Three-dimensional (3D) bioprinting has emerged as a powerful tool for fabricating engineered living materials (ELMs). Despite recent advances in controlling the spatial distribution of bacteria in hydrogel, printing bacteria-laden hydrogels into bulk 3D structures remains a significant challenge. This study presents a partial crosslinking bioprinting strategy for fabricating bacterial cellulose (BC)-based living scaffolds using sodium alginate (SA) hydrogels embedded with Komagataeibacter xylinus. Pre-crosslinked SA was first printed to define the scaffold outline, followed by infilling with uncrosslinked, bacteria-laden SA bioink to enable in situ BC nanofiber production. As BC nanofibers formed within the hydrogel, the scaffolds exhibited self-strengthening and self-hardening property. The effects of SA concentration and culture duration on cellulose yield, rheological properties, printability, and mechanical performance were systematically evaluated. Based on the quantitative relationship between hydrogel formulation, bacterial activity, and scaffold functionality, we optimized the bioinks to enable both high-resolution printing and efficient cellulose formation. This microbial bioprinting technique provides a robust platform for constructing functional BC-based ELMs with potential applications in biomedicine and tissue engineering.

查看原文本刊更多论文

利用海藻酸钠水凝胶中产生纤维素纳米纤维的细菌进行自我强化生物材料的3D生物打印

三维（3D）生物打印已经成为制造工程生物材料（elm）的有力工具。尽管最近在控制水凝胶中细菌的空间分布方面取得了进展，但将细菌负载的水凝胶打印成大块3D结构仍然是一个重大挑战。本研究提出了一种局部交联生物打印策略，利用海藻酸钠（SA）水凝胶包埋木状Komagataeibacter xylinus，制备细菌纤维素（BC）基活支架。首先打印预交联SA以确定支架轮廓，然后填充未交联的细菌SA生物链接，以实现原位BC纳米纤维的生产。由于BC纳米纤维在水凝胶中形成，支架具有自增强和自硬化的特性。系统评价了SA浓度和培养时间对纤维素产率、流变性能、印刷适性和机械性能的影响。基于水凝胶配方、细菌活性和支架功能之间的定量关系，我们优化了生物墨水，以实现高分辨率打印和高效纤维素形成。这种微生物生物打印技术为构建基于bc的功能性elm提供了一个强大的平台，在生物医学和组织工程方面具有潜在的应用前景。

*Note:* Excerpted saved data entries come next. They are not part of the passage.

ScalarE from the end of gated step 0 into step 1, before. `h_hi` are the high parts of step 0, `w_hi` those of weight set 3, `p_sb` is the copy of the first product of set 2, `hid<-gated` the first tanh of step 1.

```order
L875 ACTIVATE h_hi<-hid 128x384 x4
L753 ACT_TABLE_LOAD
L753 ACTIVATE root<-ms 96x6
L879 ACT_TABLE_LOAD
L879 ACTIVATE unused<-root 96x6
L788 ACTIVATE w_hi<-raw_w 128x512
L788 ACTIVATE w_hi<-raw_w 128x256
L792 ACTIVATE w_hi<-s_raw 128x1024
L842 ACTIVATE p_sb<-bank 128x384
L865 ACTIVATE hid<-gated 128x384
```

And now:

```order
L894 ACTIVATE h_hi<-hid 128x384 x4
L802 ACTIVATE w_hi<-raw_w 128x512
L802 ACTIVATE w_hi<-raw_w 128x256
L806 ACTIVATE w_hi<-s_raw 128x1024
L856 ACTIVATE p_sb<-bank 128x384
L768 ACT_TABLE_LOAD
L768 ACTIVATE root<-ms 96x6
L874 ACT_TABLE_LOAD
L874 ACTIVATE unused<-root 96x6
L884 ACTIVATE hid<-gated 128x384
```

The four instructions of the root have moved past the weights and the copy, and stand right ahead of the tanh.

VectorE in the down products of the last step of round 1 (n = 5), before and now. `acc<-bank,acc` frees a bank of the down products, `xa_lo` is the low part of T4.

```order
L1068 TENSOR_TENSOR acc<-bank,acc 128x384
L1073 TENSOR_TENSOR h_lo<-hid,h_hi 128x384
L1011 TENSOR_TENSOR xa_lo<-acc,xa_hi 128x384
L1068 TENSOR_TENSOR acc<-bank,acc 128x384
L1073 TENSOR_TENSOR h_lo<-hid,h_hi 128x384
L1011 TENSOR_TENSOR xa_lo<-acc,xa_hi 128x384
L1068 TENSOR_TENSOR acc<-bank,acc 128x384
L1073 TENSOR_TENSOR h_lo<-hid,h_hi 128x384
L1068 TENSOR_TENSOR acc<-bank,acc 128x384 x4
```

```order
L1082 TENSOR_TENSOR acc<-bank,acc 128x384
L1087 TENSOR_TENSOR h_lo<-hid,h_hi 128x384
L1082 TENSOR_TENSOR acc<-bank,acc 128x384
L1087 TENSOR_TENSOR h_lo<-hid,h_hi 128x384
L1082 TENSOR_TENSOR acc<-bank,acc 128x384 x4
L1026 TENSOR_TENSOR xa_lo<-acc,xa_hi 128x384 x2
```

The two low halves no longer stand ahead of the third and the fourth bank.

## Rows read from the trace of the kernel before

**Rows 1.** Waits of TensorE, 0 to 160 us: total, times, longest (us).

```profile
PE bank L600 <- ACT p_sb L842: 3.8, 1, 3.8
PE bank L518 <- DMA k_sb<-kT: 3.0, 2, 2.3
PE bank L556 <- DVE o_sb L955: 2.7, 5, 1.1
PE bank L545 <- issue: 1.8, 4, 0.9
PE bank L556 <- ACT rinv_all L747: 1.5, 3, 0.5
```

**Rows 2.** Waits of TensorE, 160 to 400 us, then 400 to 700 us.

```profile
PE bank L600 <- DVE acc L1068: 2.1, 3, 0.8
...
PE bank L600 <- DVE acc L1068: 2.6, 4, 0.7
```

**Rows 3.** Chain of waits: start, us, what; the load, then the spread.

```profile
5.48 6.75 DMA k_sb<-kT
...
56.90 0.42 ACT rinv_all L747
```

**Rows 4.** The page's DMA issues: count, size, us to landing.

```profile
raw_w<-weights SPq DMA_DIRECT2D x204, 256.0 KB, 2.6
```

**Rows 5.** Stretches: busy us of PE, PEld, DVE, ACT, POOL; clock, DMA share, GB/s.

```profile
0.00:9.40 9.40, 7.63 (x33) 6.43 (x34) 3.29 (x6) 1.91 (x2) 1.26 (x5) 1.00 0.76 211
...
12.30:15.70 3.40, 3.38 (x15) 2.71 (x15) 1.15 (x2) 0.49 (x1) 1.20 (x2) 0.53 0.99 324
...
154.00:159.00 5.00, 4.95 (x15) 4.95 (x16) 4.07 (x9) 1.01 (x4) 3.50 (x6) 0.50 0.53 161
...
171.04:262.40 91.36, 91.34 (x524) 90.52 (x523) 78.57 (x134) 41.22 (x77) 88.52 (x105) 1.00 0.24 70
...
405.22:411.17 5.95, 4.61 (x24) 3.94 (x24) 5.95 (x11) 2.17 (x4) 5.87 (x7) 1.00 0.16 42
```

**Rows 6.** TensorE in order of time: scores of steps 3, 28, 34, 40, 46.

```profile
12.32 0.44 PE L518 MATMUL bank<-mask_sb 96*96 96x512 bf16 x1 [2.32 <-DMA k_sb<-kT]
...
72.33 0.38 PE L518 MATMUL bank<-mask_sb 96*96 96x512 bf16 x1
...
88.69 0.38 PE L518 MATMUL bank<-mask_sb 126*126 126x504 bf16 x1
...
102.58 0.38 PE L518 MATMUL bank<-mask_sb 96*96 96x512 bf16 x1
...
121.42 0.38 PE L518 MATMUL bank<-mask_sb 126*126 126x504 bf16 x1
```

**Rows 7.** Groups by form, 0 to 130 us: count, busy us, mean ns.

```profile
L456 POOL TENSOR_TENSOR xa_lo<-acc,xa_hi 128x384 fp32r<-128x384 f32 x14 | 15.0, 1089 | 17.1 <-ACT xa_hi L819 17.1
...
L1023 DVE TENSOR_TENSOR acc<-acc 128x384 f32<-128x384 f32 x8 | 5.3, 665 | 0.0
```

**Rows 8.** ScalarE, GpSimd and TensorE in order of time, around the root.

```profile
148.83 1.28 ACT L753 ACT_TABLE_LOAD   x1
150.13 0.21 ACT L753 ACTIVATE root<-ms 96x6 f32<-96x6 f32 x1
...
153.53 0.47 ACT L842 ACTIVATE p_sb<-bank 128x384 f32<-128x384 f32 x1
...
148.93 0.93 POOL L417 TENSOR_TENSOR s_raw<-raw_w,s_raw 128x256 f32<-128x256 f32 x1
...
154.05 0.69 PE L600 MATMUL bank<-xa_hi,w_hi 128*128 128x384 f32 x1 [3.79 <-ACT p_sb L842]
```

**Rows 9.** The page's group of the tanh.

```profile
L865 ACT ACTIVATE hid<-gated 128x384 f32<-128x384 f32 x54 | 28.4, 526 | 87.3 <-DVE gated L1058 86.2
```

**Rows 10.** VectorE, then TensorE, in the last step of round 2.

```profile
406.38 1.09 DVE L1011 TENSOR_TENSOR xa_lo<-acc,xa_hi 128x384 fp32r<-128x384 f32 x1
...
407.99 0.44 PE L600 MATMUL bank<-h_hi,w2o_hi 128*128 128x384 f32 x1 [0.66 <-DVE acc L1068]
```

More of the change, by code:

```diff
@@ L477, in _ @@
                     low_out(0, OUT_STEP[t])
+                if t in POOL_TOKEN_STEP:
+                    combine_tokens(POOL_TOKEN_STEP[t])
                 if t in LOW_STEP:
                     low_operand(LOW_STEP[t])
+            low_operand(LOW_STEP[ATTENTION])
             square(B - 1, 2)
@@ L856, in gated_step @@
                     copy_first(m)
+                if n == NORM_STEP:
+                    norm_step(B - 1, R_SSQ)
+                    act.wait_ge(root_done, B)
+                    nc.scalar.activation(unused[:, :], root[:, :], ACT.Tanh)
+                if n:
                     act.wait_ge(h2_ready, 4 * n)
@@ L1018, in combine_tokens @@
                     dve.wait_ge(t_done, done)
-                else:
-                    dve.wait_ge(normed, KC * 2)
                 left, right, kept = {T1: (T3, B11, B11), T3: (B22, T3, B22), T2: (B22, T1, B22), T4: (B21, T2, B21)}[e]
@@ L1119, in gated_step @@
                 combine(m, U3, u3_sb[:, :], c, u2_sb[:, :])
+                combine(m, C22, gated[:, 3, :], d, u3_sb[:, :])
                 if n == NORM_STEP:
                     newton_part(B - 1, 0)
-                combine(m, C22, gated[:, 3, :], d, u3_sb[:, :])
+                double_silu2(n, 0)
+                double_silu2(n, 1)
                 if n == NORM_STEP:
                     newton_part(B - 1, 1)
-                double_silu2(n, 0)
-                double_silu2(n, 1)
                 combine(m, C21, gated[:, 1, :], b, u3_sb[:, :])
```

本文章由计算机程序翻译，如有差异，请以英文原文为准。

求助全文

约1分钟内获得全文求助全文

来源期刊

Bioprinting Computer Science-Computer Science Applications

CiteScore

11.50

自引率

0.00%

发文量

审稿时长

68 days

期刊介绍： Bioprinting is a broad-spectrum, multidisciplinary journal that covers all aspects of 3D fabrication technology involving biological tissues, organs and cells for medical and biotechnology applications. Topics covered include nanomaterials, biomaterials, scaffolds, 3D printing technology, imaging and CAD/CAM software and hardware, post-printing bioreactor maturation, cell and biological factor patterning, biofabrication, tissue engineering and other applications of 3D bioprinting technology. Bioprinting publishes research reports describing novel results with high clinical significance in all areas of 3D bioprinting research. Bioprinting issues contain a wide variety of review and analysis articles covering topics relevant to 3D bioprinting ranging from basic biological, material and technical advances to pre-clinical and clinical applications of 3D bioprinting.